One major reason to avoid direct usage of rdrand is to not put all your eggs in one basket, a basket which can't be 100% audited or verified to not have patterns or other weaknesses. Even if we trust the vendors, industrial espionage is a hypothetical possibility. Related:
And that's assuming CPUs are working as designed. It's also presumably possible for a CPUs HWRNG to break and always return failure status, so you need a fallback. (Or maybe not, the carry-flag indication of success/fail might only be used for temporary exhaustion in existing x86 designs.)
Worse, there have been CPUs with RDRAND bugs: AMD Ryzen 3xxx series (Zen 2) always returned 0xFFFFFFFF until a microcode update fixed it! https://arstechnica.com/gadgets/2019/10/how-a-months-old-amd-microcode-bug-destroyed-my-weekend/ - Linux systemd using rdrand directly (to generate UUIDs very early in boot) caused lockups on systems with those CPUs, unlike if they'd gotten their entropy through the kernel which uses its own mixing functions and mixes in other sources of entropy (like low bits of the TSC when interrupts happen.)
AMD also recently had an RDSEED bug on Zen 5, where 10% of the time it would return 0 (while still indicating success with CF=1) if used with operand-size other than 64-bit. (Rather than the expected 2^-32 or 2^-16 chance of a 0 output.)
At least under certain microarchitectural conditions, so maybe not something that could have been caught as easily as their Zen 2 always--1 bug with a simple statistical-quality test.
You'd hope that AMD won't keep having these bugs after it's happened twice now, but you never know when another such incident will happen from any vendor.

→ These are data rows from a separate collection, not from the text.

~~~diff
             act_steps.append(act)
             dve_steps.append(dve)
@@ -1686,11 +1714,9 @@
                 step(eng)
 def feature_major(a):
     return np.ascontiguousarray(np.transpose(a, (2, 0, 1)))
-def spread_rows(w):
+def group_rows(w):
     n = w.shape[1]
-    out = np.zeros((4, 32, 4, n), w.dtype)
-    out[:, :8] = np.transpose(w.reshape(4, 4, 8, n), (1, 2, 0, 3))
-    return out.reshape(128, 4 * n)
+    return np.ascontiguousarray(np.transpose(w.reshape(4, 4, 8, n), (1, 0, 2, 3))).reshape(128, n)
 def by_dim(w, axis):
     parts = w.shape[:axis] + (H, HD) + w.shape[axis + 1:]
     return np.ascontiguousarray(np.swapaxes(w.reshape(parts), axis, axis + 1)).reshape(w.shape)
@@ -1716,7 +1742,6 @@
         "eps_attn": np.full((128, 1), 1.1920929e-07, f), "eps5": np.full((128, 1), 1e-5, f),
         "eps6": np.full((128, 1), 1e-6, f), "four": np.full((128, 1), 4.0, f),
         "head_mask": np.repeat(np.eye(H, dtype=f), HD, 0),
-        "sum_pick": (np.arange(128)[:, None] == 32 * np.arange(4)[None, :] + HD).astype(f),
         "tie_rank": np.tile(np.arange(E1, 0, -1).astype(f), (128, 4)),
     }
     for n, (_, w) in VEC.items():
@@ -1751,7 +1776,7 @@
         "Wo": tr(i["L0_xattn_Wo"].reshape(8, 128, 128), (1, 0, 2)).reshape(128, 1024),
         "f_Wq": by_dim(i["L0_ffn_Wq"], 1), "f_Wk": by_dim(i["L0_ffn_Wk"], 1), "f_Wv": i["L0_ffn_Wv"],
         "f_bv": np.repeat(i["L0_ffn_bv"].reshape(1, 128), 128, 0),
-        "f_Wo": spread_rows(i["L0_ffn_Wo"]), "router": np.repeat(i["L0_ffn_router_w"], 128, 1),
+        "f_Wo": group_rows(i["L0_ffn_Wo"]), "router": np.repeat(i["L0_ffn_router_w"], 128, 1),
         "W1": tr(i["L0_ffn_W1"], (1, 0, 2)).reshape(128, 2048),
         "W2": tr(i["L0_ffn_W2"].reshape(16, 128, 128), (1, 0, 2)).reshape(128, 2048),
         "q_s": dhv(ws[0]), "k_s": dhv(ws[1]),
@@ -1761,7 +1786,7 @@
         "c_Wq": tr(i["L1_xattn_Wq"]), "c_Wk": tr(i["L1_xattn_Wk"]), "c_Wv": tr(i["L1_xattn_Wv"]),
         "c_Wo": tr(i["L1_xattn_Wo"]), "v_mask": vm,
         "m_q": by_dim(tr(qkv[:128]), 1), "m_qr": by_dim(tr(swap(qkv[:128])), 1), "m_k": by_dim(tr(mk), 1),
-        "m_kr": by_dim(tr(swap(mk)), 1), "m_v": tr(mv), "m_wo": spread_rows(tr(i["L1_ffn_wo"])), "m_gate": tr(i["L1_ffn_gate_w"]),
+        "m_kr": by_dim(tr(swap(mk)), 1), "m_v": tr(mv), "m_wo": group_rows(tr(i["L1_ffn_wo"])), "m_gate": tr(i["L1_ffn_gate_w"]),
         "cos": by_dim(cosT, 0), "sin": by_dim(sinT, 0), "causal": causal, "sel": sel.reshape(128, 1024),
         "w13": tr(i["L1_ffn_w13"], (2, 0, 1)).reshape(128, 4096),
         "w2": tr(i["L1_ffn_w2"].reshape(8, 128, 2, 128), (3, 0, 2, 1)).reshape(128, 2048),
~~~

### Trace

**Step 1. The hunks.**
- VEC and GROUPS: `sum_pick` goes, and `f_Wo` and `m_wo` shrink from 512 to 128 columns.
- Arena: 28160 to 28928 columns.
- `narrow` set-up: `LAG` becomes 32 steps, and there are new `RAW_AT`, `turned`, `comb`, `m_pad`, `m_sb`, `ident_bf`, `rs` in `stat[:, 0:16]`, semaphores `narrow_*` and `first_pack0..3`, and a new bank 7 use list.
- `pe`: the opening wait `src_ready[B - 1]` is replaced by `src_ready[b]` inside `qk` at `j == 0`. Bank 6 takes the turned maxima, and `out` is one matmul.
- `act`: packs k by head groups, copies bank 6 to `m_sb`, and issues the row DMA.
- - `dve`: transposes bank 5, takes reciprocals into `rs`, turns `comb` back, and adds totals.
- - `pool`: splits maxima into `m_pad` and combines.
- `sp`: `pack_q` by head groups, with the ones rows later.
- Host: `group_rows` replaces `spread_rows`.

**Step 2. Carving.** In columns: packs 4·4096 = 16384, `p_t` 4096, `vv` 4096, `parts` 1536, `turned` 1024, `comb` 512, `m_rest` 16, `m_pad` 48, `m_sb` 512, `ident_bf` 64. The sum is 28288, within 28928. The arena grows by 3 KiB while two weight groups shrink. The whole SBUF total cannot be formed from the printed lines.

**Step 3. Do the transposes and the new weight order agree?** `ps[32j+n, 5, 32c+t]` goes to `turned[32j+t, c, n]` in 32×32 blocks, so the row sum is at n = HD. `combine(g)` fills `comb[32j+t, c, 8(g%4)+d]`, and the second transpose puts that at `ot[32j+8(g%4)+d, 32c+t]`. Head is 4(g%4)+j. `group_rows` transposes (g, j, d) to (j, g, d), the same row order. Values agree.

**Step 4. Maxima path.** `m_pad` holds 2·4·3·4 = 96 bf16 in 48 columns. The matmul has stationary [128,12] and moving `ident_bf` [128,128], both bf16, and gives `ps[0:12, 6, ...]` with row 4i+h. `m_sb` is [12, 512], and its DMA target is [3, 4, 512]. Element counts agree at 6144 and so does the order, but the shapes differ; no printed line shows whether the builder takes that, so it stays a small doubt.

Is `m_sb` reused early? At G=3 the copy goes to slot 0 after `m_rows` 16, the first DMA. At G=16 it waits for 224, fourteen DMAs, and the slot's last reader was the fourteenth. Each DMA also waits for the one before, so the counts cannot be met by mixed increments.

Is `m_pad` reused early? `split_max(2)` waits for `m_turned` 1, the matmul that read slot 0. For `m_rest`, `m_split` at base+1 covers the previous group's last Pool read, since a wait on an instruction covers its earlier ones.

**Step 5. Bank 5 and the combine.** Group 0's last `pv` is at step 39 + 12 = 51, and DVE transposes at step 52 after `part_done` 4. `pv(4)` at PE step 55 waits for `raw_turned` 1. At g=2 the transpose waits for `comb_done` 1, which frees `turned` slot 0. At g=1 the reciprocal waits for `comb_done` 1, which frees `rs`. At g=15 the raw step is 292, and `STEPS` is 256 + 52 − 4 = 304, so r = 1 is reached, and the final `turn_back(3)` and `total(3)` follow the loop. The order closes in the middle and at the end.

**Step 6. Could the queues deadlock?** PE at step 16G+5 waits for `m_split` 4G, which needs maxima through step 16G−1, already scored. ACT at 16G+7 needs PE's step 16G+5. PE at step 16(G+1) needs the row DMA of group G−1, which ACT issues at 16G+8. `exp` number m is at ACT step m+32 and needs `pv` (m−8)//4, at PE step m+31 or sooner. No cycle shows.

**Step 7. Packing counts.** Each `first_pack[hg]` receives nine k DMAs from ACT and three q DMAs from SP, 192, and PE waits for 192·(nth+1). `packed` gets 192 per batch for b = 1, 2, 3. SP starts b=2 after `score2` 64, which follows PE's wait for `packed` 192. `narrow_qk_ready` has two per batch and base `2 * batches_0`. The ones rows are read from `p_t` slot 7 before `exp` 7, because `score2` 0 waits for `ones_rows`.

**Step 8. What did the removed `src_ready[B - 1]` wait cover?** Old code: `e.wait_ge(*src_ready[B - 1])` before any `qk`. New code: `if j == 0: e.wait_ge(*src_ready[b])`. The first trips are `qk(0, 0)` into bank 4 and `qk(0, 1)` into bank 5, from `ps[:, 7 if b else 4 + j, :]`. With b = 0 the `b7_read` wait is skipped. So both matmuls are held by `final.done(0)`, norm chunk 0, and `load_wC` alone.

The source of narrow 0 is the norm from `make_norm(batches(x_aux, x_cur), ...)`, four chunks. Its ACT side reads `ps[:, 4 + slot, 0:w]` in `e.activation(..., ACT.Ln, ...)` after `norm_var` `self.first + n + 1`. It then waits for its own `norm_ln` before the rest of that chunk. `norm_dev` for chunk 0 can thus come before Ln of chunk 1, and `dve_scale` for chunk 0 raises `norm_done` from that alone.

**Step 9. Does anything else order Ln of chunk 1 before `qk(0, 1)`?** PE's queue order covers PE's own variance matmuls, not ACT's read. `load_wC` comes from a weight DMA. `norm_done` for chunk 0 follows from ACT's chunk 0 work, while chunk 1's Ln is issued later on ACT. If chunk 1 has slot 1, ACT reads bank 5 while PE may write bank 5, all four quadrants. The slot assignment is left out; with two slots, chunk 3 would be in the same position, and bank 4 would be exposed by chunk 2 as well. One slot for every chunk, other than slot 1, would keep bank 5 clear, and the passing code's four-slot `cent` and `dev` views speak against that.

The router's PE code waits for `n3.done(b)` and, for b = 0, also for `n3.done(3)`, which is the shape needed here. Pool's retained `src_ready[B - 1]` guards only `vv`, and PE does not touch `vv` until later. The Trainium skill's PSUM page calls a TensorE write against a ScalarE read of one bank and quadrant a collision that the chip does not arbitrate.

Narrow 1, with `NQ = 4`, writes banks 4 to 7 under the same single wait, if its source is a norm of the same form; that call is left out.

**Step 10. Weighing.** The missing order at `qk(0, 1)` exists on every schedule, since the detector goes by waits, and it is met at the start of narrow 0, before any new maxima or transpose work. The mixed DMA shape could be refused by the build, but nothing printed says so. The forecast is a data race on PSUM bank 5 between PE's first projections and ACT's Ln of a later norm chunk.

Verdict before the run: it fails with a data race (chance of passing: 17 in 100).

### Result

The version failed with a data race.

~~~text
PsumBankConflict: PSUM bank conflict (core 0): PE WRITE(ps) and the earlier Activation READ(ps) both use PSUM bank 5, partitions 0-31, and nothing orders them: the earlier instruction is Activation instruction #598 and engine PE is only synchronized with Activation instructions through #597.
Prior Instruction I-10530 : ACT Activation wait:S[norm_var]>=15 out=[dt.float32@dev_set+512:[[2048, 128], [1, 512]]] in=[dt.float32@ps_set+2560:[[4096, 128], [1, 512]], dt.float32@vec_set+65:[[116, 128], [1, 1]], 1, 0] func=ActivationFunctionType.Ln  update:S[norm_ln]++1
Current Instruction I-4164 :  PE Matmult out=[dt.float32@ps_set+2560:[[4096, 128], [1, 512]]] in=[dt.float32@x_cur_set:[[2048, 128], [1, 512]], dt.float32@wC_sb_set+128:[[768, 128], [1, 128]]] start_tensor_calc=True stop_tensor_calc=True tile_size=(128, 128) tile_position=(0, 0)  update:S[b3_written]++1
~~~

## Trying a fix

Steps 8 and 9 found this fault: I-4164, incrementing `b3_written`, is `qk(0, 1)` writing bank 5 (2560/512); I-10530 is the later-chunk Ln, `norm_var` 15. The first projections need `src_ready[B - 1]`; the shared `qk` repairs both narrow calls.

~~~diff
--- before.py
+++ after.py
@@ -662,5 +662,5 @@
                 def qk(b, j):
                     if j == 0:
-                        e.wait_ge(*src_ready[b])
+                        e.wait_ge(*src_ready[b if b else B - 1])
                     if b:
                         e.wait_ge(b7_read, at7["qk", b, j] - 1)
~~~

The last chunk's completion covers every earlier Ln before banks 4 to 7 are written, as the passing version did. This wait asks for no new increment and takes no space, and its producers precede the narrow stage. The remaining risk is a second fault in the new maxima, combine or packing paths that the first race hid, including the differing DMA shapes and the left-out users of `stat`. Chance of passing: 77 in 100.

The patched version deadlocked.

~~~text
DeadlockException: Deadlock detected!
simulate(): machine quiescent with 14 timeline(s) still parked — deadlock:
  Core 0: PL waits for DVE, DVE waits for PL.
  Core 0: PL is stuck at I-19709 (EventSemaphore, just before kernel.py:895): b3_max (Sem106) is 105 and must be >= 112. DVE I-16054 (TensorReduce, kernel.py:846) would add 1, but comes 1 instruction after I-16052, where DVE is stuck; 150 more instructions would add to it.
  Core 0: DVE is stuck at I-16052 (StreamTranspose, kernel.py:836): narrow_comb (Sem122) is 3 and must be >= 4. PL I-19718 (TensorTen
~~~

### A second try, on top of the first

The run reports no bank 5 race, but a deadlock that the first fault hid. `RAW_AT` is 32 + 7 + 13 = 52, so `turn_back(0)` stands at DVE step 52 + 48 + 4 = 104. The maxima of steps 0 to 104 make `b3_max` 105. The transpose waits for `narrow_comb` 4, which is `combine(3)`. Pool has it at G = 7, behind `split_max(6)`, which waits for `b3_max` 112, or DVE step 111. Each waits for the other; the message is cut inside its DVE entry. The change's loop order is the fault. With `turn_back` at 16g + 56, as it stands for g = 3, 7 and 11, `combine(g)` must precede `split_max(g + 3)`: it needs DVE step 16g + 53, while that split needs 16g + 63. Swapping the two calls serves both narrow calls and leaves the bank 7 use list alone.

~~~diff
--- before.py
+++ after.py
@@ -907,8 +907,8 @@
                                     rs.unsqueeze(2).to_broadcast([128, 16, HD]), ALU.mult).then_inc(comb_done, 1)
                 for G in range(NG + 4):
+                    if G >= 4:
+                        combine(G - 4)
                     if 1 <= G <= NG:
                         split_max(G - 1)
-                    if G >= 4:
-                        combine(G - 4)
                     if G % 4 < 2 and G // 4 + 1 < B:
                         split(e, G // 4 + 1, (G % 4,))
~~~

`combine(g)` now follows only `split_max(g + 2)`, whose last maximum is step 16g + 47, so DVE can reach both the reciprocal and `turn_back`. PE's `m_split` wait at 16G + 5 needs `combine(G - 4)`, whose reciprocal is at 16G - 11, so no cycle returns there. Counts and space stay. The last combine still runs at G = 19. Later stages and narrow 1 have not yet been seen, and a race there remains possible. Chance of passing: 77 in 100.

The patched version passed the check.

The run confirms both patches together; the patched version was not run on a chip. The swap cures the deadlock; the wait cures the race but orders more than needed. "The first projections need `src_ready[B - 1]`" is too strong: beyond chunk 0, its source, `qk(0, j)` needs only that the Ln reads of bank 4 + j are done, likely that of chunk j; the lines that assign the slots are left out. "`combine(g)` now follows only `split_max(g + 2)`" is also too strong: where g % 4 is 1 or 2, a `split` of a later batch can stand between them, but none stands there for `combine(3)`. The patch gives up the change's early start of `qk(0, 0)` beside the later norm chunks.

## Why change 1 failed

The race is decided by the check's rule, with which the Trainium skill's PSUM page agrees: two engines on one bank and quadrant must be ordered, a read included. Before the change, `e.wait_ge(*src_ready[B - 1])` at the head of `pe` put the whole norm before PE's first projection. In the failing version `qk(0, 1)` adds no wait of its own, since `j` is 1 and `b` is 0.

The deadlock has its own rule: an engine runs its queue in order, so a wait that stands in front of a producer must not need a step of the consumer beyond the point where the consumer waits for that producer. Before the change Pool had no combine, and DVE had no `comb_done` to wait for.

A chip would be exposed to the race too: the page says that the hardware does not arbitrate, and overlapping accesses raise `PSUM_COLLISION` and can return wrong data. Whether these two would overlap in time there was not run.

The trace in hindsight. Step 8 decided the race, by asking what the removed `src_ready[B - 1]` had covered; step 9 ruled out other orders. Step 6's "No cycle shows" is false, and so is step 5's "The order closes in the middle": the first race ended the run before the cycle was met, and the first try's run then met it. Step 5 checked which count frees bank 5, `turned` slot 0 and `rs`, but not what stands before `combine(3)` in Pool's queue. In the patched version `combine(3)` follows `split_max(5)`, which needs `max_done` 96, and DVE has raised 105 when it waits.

Including non-x86 ISAs, there are quite a few vendors. And in a VM, if any such instruction on any ISA involves a VM-exit, buggy VM software could cause a problem.
x86 rdrand is also very slow in some CPUs with updated microcode to work around side-channels that might let other processes see what randomness is in the queue. It was already not fast, but on those systems it's almost as slow as a system call (thousands of cycles). See Phoronix: RdRand Performance As Bad As ~3% Original Speed With CrossTalk/SRBDS Mitigation
See also the performance section at the bottom of my answer on RDRAND and RDSEED intrinsics on various compilers? which summarizes some cycle counts from https://uops.info/ (which tested the instructions in long-running loops; one-off calls might be different because there is buffering.)
But on some CPUs it is faster than a syscall, so if you need lots of true randomness, rdrand can be faster on some CPUs. Hopefully on newer CPUs that mitigate these problems in hardware instead of with microcode workarounds that flush buffers.
But even with fast rdrand, maybe about equal or slower than getting a larger buffer from the kernel and going through that, to amortize the syscall overhead.
If you need to seed your own PRNG, you should be using rdseed, which is somewhat slower than rdrand, at least in sustained throughput.
A trivial rdrand infinite-retry loop is good for code-size, being very compact compared to a library function call. Just 1: rdrand rax ; jnc 1b which is 6 bytes on x86-64.
No arg setup, and the compiler can keep stuff live in call-clobbered registers, unlike across a function call. (Inlining a syscall instruction for Linux getrandom would allow the same lack-of-clobber benefit, but that's not the normal way to do things on GNU/Linux, and definitely not Windows. And getrandom has 3 args and puts the result in memory, and you should check the return value...)